Looking Into the Many Faces of Dementia


 

More than 4.5 million Americans are diagnosed with Alzheimer's disease every year. By 2050, the number of those affected by the disease is projected to balloon to 16 million. In fact, the most common mental health issue among the elderly is severe cognitive impairment or dementia, particularly caused by Alzheimer's disease. As America's population ages, the need for mental and behavioral health services continue to increase.

Alzheimer's is the most common cause of dementia. It is estimated that 47.5 million people worldwide are living with dementia and there are 7.7 million new cases each year. Dementia is an umbrella term describing a variety of diseases and conditions characterized by a deterioration in memory, thinking, behavior and the ability to perform everyday activities. It affects memory, thinking, orientation, comprehension, calculation, learning capacity, language and judgement. The impairment in cognitive function is commonly accompanied and occasionally preceded by deterioration in emotional control, social behavior or motivation. Dementia can affect each person in a different way depending on the impact of the disease and the person's personality before becoming ill. People with dementia often suffer from depression, paranoia and anxiety.

Unfortunately, aggression can be an unexpected byproduct. Behaviors such as cursing, hitting, grabbing, kicking, pushing, throwing things, scratching, screaming, biting, and making strange noises. Aggression, due to Alzheimer's disease, is one of the main reasons most people seek treatment. Fortunately, new medications and coping methods can help. Geriatric Behavioral Health is a growing field of medicine dedicated to the diagnosis and treatment of mental disorders in older adults.


Kris Moore

"As baby boomers are living longer, the need for more geriatric-based services is growing," said Kris Moore, Care Transition Coordinator for Tennessee Health Management, Inc. Behavioral Health Center - Martin. "When we first started our geriatric behavioral health program, we wanted to be on the forefront and so we put it where we saw the greatest need, a rural area. We looked at Martin, which would not typically have specialized treatments like this, but we wanted to offer care like you would expect in an urban area. Since we opened in June 2005, there have been other facilities that have opened within a 60-mile radius of Martin. THM has also added programs in Memphis, Columbia and Clarksville as well as in Huntsville, Alabama."

Programs to address geriatric behavioral issues can be found as a part of an inpatient unit in a hospital, outpatient day program or in a freestanding hospital, such as the Martin program. Staffing can include medical personnel, social workers, therapists, psychiatrists and psychologists. "We have a medical internist on staff that monitors a patient's medications and physical health while in the program," said Moore. "Our psychiatrist, nurse practitioners and therapist assesses them to determine where they are in the disease process as well as cognitively.

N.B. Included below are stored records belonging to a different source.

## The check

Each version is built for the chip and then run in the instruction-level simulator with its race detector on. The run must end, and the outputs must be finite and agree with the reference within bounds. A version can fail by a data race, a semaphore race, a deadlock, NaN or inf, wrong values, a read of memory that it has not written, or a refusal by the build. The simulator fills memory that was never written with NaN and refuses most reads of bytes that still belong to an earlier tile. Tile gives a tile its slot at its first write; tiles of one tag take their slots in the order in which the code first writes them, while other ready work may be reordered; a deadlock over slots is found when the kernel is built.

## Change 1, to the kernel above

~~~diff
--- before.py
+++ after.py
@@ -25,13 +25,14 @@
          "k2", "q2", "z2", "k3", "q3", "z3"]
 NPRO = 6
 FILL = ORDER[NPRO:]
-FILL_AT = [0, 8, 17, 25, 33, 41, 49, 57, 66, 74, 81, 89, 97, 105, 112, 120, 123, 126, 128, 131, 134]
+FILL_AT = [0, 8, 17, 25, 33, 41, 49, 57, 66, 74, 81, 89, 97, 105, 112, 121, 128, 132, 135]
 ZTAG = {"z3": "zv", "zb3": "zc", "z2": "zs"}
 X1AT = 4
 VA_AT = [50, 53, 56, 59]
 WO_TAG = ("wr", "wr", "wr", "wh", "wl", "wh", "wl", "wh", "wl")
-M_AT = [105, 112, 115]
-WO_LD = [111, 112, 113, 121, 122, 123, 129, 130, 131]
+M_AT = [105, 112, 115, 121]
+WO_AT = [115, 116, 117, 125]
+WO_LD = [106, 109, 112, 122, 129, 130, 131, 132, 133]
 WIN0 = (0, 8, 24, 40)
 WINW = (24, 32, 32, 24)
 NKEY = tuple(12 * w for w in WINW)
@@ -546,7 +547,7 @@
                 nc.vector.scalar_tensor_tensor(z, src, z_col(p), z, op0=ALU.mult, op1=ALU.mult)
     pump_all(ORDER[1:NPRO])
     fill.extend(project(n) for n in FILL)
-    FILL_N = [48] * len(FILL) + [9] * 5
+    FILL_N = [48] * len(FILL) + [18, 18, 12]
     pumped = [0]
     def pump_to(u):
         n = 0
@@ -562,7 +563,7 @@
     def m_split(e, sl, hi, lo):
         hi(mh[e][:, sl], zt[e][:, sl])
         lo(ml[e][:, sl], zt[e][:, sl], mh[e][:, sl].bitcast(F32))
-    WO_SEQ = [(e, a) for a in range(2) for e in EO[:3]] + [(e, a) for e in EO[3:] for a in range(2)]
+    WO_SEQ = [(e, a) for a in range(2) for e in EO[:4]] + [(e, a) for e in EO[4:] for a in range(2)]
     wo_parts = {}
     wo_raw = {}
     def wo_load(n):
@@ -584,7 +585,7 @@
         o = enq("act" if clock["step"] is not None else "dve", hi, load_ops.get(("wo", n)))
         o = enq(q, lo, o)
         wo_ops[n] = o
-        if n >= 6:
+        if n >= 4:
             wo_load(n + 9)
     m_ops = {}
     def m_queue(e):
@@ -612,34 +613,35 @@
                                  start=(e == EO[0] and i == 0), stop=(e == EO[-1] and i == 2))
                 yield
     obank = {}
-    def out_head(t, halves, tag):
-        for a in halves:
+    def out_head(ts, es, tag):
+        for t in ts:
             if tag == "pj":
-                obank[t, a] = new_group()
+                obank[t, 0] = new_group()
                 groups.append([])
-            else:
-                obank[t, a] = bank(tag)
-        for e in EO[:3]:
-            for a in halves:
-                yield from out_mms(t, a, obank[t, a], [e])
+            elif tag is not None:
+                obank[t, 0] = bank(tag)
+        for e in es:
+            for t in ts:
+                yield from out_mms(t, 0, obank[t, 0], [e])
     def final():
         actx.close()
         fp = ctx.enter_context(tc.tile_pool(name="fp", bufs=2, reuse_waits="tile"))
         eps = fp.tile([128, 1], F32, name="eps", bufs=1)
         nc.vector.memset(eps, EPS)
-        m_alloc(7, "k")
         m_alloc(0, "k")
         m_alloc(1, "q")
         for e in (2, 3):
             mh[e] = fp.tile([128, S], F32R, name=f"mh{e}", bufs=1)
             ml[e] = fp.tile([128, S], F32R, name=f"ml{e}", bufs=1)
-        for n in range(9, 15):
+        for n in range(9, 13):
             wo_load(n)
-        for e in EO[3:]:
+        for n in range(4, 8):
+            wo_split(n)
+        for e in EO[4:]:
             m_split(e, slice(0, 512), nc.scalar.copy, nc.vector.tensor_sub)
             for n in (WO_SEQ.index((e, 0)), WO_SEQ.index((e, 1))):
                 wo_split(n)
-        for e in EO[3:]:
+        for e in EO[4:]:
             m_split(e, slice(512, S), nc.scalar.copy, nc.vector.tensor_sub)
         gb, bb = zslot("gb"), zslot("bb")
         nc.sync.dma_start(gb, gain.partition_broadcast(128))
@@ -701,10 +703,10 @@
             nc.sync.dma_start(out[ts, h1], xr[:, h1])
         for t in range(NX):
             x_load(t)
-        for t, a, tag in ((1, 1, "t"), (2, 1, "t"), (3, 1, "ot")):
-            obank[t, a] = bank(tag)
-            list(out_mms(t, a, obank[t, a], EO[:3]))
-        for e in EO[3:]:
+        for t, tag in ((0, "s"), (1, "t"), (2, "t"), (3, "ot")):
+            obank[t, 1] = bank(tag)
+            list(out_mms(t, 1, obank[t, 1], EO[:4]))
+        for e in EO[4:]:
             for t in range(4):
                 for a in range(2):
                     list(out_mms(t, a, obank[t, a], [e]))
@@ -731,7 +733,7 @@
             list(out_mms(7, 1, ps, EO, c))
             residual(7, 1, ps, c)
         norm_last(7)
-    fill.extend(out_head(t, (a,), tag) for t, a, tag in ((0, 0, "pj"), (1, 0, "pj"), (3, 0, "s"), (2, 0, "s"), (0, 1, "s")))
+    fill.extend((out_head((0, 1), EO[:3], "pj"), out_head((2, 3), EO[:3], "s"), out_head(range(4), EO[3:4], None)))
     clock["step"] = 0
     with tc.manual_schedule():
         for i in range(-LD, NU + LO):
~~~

All our staff receive extra training in crisis prevention and as certified dementia practitioners. This is a way to educate staff on how to work with patients and give them best care while with us."

Family involvement can be an integral part of the program says Moore. "We treat the whole person and educate their family. When family comes in and their loved one is not the person they used to be, it can be very stressful. They can be going through the various stages of grief," she said. "We educate them on the disease process so we can help them through it and involve them in the treatment process. We discuss goals and the expectations they have while their loved one is here as well as what their plans are for after discharge. It is important to try to alleviate their anxiety about where to go from here."

Patients are also assessed to ensure they are physically well enough to complete the program, which has an average length of stay of 14 days. "We have to make sure there are no medical issues that need to be addressed," said Moore. "We assess their medications for side effects or contraindications or ones that may be contributing to some of their issues. We try to regulate their medications as needed and add more effective ones that can better address issues while keeping them safe."

Cognitive stimulation is a key element of the program. "We have five group sessions throughout the day," said Moore. "Group activities are specific to the stage of the disease the person is in as well as individualized for the person's needs. We treat the specific behaviors that go along with the diagnosis and there can be lots of different issues ranging from depression to hallucinations to delusional thoughts."

Education is an integral part of the program for not only family members but for healthcare professionals and long-term care facilities. "We accept referrals from different providers. This includes medical professionals, long-term care facilities, medical facilities and family members," said Moore. "If there is a need for someone to be in our program, we want them to know it exists and we are here to help. This can be one of the hardest issues someone will go through but it can be managed. When your loved one gets the diagnosis, you may think that you are, but you are not alone - there are others that have been in the same situation."